Damage to virtually any part of the nervous system may be reflected in
gait. An antalgic gait, or the limp caused by pain is familiar to any
practitioner. Patients with unilateral weakness may favor one side, and if the
weakness is spastic (i.e., from upper motor neuron damage) the patient may
hold the lower limb stiffly. S/he will drag the weak limb around the body in a
"circumducting" pattern. A staggering or reeling gait (like that of the drunk)
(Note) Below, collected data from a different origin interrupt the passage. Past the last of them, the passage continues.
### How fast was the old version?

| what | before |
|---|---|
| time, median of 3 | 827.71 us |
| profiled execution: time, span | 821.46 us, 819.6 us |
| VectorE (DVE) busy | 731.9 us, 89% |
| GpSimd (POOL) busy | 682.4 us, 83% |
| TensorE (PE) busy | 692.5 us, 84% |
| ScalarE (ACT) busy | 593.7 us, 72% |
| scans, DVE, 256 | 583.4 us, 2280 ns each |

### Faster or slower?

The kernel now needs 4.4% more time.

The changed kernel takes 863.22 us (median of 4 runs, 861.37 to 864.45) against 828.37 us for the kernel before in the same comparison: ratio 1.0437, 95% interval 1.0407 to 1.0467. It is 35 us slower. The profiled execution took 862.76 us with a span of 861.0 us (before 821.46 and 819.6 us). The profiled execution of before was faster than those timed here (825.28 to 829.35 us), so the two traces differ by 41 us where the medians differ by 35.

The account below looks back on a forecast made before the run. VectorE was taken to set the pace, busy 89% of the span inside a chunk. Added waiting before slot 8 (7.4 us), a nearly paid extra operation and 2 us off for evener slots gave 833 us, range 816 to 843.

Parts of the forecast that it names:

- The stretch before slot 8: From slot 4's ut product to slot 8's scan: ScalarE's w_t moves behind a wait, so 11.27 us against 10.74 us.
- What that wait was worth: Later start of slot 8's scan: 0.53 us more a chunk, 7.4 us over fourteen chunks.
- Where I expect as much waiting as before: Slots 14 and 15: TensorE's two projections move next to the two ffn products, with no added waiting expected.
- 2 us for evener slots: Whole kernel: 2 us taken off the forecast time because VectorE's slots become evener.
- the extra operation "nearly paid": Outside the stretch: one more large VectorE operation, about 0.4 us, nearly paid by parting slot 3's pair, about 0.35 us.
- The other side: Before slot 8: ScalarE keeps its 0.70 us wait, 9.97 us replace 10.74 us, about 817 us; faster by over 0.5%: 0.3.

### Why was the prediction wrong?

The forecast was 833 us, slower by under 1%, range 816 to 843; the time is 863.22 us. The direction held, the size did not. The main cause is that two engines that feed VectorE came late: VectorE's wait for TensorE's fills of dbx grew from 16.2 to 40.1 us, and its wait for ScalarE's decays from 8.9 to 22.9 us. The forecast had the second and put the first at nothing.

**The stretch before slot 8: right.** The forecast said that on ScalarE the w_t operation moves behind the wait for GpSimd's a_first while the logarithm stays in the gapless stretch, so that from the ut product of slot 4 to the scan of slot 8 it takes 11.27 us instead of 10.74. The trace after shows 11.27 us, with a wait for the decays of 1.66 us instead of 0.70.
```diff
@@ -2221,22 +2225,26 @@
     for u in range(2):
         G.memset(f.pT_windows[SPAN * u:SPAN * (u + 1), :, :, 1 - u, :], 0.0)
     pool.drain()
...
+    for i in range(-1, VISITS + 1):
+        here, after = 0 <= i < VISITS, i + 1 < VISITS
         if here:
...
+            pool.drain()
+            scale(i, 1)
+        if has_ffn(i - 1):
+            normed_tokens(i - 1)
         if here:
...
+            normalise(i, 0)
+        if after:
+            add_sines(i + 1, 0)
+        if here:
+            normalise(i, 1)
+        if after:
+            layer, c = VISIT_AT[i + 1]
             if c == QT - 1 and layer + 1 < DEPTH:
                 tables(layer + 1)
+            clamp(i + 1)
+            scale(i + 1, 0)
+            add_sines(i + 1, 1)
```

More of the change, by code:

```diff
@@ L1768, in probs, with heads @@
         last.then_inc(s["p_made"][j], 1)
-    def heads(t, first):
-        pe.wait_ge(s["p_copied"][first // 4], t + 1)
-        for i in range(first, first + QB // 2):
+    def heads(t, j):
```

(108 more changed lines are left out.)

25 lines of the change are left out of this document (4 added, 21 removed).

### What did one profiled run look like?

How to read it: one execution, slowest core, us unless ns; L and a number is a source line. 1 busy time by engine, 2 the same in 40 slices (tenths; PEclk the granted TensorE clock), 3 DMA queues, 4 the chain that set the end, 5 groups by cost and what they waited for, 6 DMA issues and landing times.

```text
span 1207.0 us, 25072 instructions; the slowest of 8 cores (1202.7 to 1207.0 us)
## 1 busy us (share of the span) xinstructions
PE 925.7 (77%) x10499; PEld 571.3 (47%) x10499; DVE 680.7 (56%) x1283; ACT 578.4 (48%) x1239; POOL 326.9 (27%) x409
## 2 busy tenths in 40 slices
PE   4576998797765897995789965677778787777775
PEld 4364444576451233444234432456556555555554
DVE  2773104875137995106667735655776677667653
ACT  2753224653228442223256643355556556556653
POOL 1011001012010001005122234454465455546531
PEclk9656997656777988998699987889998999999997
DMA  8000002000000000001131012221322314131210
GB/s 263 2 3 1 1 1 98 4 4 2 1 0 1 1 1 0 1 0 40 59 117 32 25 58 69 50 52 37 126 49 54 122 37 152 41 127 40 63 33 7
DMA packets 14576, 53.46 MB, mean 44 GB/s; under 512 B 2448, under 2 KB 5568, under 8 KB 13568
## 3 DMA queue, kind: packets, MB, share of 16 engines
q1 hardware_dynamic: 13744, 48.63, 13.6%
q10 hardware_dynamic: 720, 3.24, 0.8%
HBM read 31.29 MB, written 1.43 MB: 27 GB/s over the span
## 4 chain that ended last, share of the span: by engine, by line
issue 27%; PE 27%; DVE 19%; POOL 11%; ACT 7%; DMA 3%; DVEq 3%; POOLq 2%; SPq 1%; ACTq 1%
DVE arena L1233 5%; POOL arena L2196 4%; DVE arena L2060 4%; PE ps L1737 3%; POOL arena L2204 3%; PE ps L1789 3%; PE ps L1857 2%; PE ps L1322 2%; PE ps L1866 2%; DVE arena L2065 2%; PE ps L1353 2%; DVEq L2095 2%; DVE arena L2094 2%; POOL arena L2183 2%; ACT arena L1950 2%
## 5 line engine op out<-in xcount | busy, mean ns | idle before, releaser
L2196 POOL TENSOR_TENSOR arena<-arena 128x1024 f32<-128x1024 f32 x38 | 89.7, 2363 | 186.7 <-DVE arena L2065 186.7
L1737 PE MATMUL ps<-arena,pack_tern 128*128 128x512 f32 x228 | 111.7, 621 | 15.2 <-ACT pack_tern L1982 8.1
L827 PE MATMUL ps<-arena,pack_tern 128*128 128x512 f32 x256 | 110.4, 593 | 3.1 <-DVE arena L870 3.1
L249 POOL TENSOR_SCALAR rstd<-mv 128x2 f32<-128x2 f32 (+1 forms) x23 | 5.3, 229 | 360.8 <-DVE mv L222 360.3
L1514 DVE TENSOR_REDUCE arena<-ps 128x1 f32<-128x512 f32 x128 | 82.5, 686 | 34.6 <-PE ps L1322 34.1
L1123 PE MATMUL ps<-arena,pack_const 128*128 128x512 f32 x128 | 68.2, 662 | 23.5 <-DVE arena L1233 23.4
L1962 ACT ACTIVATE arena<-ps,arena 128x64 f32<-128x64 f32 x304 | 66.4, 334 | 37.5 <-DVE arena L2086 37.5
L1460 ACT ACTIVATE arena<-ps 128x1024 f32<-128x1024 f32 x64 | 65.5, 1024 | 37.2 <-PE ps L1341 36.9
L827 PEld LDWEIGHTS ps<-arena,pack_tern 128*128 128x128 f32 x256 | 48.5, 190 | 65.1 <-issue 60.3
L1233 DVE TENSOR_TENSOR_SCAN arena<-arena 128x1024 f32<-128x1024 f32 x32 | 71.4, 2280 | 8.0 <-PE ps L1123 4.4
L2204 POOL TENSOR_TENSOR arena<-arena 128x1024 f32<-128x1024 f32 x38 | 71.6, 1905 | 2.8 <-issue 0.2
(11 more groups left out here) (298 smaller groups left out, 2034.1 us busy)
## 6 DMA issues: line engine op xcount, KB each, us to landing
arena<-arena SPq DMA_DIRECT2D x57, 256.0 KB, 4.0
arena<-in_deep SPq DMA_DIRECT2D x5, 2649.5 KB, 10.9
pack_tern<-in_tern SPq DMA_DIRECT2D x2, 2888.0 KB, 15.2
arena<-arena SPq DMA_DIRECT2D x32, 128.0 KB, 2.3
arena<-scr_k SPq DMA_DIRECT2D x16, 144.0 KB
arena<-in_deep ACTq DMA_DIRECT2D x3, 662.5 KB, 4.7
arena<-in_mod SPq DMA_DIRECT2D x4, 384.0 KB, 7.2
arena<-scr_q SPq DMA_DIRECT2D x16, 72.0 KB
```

is suggestive of cerebellar dysfunction. Generally, the patient with true
vertigo will tend to fall to the one side repeatedly (especially with the eyes
closed). A patient with foot drop will tend to lift the foot high (steppage
gait). Hip girdle weakness often results in a "waddle," with the hips shifting
toward the side of weakness when the opposite foot is lifted from the floor
(of course if both sides are weak the hips will shift back and forth as they
take each step). Patients with Parkinson's disease often have difficulty
initiating gait. The steps are usually short though the gait is narrow-based. If
severe, the patient may be propulsive (they may even fall). Patients who are
"glue footed" (sliding their feet along the ground rather than stepping
normally) may be suffering from damage or degeneration of both frontal
lobes or the midline portion of the cerebellum. When damage to these areas
is severe the patient may be severely retropulsive (tending to fall over
backwards repeatedly). Dorsal column injury may result in a gait in which
the patient "stamps" his or her feet, and usually also needs to look at the
feet in order walk. Patients with painful neuropathy of the feet may walk as
if they are "walking on eggs" and patients with spinal stenosis may walk
with a stooped posture (a "simian" posture).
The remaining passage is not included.